Municipality of Slovenia

The Municipality of Brda (/sl/; Občina Brda, Comune di Collio) is a municipality in western Slovenia. It is located in the Slovenian Littoral region, extending from the Italian border to the Soča River. It is bounded by Sabotin Hill (609 m) to the east and Korada Hill (812 m) to the north.

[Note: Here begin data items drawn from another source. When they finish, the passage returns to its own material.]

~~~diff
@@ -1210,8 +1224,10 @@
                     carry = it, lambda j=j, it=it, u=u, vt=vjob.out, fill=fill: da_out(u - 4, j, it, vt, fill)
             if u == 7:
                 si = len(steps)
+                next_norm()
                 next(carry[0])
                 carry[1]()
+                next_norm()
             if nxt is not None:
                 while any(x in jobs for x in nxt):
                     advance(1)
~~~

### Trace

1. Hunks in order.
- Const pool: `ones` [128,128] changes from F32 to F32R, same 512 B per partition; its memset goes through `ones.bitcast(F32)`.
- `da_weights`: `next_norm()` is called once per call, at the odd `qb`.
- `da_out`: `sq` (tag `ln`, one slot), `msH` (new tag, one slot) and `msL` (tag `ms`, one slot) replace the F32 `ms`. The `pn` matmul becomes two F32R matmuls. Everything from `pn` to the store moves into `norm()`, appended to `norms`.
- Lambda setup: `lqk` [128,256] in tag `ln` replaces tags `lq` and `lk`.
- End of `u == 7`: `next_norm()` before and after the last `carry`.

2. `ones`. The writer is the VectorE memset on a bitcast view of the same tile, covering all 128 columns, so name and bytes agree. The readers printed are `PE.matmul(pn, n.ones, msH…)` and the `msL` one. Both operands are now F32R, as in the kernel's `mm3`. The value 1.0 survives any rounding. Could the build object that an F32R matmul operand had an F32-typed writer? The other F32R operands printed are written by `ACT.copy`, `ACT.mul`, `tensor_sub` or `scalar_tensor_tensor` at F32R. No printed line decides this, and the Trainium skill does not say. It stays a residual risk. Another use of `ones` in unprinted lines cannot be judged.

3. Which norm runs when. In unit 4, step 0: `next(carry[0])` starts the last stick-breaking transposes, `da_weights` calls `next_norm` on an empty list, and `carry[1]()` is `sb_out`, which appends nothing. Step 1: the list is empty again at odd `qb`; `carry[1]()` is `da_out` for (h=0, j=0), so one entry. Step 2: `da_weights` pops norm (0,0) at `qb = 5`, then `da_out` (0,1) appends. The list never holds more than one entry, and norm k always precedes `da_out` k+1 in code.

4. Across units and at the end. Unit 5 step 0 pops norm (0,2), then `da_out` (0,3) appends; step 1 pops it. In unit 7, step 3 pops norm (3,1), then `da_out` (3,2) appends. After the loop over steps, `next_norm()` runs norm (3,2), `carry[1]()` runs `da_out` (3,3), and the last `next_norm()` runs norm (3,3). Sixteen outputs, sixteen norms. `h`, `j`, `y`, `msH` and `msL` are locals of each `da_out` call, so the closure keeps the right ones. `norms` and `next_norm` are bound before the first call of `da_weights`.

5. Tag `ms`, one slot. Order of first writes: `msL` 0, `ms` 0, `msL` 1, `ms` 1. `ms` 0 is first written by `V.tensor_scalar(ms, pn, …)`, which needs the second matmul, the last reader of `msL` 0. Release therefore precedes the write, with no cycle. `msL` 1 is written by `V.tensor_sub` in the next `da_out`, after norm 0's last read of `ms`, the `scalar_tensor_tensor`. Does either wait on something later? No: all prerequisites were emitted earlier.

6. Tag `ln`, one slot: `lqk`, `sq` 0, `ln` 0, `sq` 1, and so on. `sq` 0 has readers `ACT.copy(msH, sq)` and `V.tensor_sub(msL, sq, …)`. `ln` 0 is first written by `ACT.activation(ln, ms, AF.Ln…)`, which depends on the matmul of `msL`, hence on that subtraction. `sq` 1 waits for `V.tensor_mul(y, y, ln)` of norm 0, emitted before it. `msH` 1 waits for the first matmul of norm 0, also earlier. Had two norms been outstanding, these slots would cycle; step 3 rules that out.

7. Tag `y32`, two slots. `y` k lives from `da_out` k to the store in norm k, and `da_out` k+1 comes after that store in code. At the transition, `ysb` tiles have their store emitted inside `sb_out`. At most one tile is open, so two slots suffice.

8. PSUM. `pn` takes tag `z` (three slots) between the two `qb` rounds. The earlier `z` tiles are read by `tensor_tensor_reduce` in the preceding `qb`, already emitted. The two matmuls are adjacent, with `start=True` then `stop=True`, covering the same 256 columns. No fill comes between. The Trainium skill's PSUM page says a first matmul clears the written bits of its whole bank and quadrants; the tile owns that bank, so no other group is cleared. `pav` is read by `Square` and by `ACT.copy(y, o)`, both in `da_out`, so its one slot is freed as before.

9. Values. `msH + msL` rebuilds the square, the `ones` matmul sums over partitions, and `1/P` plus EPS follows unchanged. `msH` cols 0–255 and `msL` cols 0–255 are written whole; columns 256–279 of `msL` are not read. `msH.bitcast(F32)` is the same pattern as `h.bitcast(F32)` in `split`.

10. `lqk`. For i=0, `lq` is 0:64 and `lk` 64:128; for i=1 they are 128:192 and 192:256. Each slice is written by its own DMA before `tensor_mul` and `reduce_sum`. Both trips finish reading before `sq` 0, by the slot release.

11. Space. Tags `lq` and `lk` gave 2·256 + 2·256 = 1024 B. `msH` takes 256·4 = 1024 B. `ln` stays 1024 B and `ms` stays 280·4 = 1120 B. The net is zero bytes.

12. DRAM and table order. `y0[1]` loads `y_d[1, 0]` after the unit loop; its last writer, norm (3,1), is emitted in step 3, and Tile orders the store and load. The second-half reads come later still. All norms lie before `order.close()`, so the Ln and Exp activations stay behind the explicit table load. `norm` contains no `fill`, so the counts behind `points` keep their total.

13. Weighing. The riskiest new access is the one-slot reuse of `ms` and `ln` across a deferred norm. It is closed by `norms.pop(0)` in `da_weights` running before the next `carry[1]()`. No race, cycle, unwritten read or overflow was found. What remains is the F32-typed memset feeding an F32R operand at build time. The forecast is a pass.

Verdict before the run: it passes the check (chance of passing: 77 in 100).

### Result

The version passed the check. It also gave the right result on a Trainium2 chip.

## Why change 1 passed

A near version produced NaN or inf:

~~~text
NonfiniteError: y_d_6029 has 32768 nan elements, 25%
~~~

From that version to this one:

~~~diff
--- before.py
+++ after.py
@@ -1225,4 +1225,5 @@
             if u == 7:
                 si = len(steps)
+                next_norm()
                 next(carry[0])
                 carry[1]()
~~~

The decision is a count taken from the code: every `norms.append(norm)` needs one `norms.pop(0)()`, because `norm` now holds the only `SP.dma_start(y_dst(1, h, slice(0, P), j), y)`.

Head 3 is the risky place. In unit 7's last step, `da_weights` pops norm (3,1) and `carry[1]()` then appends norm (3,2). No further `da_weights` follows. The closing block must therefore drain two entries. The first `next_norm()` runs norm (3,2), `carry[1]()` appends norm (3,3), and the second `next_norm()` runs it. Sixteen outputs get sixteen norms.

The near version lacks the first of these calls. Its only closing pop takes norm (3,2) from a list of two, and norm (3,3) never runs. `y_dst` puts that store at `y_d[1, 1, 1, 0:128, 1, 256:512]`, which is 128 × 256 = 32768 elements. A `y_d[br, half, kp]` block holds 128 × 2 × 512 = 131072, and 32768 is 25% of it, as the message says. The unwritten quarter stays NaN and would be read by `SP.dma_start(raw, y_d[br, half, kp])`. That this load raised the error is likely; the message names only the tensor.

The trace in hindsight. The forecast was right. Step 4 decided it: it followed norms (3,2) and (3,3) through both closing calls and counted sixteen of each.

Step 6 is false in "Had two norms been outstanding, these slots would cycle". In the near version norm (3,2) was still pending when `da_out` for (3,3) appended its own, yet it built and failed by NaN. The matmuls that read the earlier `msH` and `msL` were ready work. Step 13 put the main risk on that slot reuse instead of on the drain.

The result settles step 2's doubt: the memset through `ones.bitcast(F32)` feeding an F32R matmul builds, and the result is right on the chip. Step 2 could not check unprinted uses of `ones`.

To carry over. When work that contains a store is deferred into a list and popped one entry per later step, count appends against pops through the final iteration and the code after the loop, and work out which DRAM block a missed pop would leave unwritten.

The people speak a distinctive Slovene dialect belonging to the Littoral dialect group.

==Geography==
The municipality comprises the Slovenian part of the Gorizia Hills (Goriška brda, Collio Goriziano), which are one of the most important wine-producing microregions in Slovenia. It enjoys a mild Mediterranean climate and it is protected from the strong Bora wind, which frequently blows in other parts of the Slovenian Littoral.

===Settlements===
In addition to the municipal seat of Dobrovo, the municipality also includes the following settlements:

- Barbana
- Belo
- Biljana
- Brdice pri Kožbani
- Brdice pri Neblem
- Breg pri Golem Brdu
- Brestje
- Brezovk
- Ceglo
- Dolnje Cerovo
- Drnovk
- Fojana
- Golo Brdo
- Gonjače
- Gornje Cerovo
- Gradno
- Hlevnik
- Hruševlje
- Hum
- Imenje
- Kojsko
- Kozana
- Kozarno
- Kožbana
- Krasno
- Medana
- Neblo
- Nozno
- Plešivo
- Podsabotin
- Pristavo
- Senik
- Slapnik
- Slavče
- Šlovrenc
- Šmartno
- Snežatno
- Snežeče
- Vedrijan
- Vipolže
- Višnjevik
- Vrhovlje pri Kojskem
- Vrhovlje pri Kožbani
- Zali Breg

==Economy==
Agriculture is an important part of the local economy: besides grapes, cherries are the most important agricultural product in the municipality, followed by apricots, pears, figs, and plums. Together with the Vipava Valley, Brda produces most of the persimmons in Slovenia. Small amounts of olive oil are also produced.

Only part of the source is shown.